If all of the company's creditors agree (or if those who do not have been paid), the repeal has immediate effect. Otherwise, the revocation comes into force 60 days after its registration in the Business Register. In this case, two applications must be submitted to the Business Register, the first one to deposit the assembly minutes in which the revocation of winding up has been discussed; the second, 60 days later, along with the S3 form , the intercalary P for the nomination of the members of the administrative body, the intercalary P for the revocation of the liquidators, a certificate of non-opposition of the creditors or a self-certification given in line with articles 46 and 47 of the President's Decree no. 445/2000.
Once the liquidation process has been completed, liquidators must draw up the final liquidation balance sheet. The final liquidation balance sheet, signed by liquidators, together with reports from internal and external auditors, must be recorded in the Business Register.
Cancellation may be requested following two procedures:
Silent approval: if 90 days after the date of the final liquidation balance sheet there are no claims, it is considered approved and liquidators can request striking off from the Business Register by including in the S3 form a non-opposition declaration or enclosing the certificate of non-opposition of the competent court or through self-certification under articles 46 and 47 of the President's Decree no. 445/2000; Explicit approval: in the cases where there are sums to be shared, partners will have to submit receipts of the payments or authorise the liquidator to request the cancellation, or enclose copies of the various receipts certifying the payments released by the partners, or enclose a self-certification under articles 46 and 47 of the President's Decree no. 445/2000.If there are no sums to share, the minutes of the entire assembly (or of an assembly where the majority of partners participate) must be registered. This unanimously approves the final liquidation balance sheet and authorises the liquidator to request the cancellation from the Business Register. The liquidator must turn to the local office of the Business Register found in the province where the registered office of a company is based.

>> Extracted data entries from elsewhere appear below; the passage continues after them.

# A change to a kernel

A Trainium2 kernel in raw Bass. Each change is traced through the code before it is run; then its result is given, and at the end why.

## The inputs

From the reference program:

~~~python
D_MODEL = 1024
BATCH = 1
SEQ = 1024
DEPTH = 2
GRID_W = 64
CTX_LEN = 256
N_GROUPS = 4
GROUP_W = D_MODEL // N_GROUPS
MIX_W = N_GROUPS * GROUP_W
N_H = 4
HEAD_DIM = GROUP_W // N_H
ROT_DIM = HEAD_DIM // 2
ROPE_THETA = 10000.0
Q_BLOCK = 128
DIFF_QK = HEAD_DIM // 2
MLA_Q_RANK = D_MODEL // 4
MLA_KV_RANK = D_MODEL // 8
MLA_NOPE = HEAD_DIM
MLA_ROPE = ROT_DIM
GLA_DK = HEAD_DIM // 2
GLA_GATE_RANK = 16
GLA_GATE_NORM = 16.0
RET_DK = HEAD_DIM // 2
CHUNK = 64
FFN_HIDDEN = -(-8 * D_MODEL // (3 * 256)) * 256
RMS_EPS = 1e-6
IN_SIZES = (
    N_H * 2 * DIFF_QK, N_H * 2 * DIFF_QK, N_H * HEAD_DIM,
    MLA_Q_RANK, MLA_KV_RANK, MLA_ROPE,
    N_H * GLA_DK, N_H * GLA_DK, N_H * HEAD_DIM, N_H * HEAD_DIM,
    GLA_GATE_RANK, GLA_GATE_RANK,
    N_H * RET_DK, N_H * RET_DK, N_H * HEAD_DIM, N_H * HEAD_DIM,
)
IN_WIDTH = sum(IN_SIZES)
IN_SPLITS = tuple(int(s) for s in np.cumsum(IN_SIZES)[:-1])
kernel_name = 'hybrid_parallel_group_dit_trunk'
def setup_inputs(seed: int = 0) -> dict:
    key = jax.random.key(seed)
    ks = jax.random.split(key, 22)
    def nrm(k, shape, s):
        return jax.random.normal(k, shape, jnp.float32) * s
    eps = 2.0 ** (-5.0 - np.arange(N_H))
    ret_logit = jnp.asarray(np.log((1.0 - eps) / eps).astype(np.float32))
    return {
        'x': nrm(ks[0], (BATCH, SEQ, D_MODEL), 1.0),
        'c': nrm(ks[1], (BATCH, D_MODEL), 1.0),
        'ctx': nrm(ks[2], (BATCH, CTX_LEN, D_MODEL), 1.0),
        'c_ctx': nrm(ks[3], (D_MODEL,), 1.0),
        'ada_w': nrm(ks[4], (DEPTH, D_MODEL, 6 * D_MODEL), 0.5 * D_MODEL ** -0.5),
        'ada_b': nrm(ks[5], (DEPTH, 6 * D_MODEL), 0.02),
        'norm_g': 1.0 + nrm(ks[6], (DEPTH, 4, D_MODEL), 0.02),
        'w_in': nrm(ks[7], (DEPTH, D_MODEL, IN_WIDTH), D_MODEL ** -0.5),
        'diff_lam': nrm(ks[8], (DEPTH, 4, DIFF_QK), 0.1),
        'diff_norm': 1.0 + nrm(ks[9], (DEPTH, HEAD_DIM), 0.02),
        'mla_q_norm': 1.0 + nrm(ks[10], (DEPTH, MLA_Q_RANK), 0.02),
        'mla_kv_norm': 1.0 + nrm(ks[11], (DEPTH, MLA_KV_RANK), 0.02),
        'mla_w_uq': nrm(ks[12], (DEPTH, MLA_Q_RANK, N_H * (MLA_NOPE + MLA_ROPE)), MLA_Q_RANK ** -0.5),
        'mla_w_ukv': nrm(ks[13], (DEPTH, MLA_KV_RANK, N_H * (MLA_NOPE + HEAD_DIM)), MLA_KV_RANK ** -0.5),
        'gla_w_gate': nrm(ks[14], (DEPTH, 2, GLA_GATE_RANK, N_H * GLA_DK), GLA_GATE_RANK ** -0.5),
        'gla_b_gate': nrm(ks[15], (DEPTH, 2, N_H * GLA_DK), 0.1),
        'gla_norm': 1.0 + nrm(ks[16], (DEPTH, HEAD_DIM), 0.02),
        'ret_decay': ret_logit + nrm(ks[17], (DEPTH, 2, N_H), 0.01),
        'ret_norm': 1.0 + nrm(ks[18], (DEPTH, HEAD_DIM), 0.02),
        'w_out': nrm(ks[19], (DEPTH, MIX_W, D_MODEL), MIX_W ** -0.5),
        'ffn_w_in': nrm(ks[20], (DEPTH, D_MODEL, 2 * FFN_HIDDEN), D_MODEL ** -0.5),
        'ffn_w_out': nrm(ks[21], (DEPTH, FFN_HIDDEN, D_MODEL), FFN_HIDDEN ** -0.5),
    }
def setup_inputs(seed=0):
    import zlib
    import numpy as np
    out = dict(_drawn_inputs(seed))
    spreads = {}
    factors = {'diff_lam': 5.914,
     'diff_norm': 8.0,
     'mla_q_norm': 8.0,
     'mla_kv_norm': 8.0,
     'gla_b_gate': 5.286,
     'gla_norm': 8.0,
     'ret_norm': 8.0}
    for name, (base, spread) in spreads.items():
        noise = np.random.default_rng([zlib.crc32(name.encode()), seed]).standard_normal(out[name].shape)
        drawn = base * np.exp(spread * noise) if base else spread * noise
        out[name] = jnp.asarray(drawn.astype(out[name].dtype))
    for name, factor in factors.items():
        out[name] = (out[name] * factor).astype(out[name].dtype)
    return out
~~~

As for partnerships, there are two procedures:
Dissolution without starting the liquidation procedure and annulment of the company: in this case, a single notary deed requests the registration of both the dissolution and annulment of the company. Dissolution through liquidation and appointment of the liquidator: in this case it is necessary to submit two applications: The first requests the registration of the dissolution through liquidation and appointment of the liquidator, by depositing the notary deed. The second asks for the cancellation of the company.The cancellation must be submitted by the liquidator with a declaration stating that the balance and the distribution plan have been communicated to the partners in advance (article 2311 of the Italian Civil Code) and that these acts have not been challenged within two months of the communication. If the cancellation has been requested within two months, a declaration in which the partners agree on the distribution plan and authorise the liquidator to cancel the company must be enclosed.
Online procedures are gradually being introduced to facilitate administrative procedures.
Companies must submit winding up applications online, via the FedraPlus software. For the moment, individual entrepreneurs must submit paper applications.
Applications can be completed and sent online via the Telemaco software.
All the main administrative tasks concerning the closing down of a business will soon have to be carried out online through a unified procedure called "Comunicazione Unica" . This will include fiscal, welfare and advertising matters.
Telemaco users can find out more about this procedure through the "ComUnica" software.
The Chambers of Commerce of Rome assists entrepreneurs in administrative procedures aimed at company closing down. Employing a professional consultant will speed up and simplify things a lot.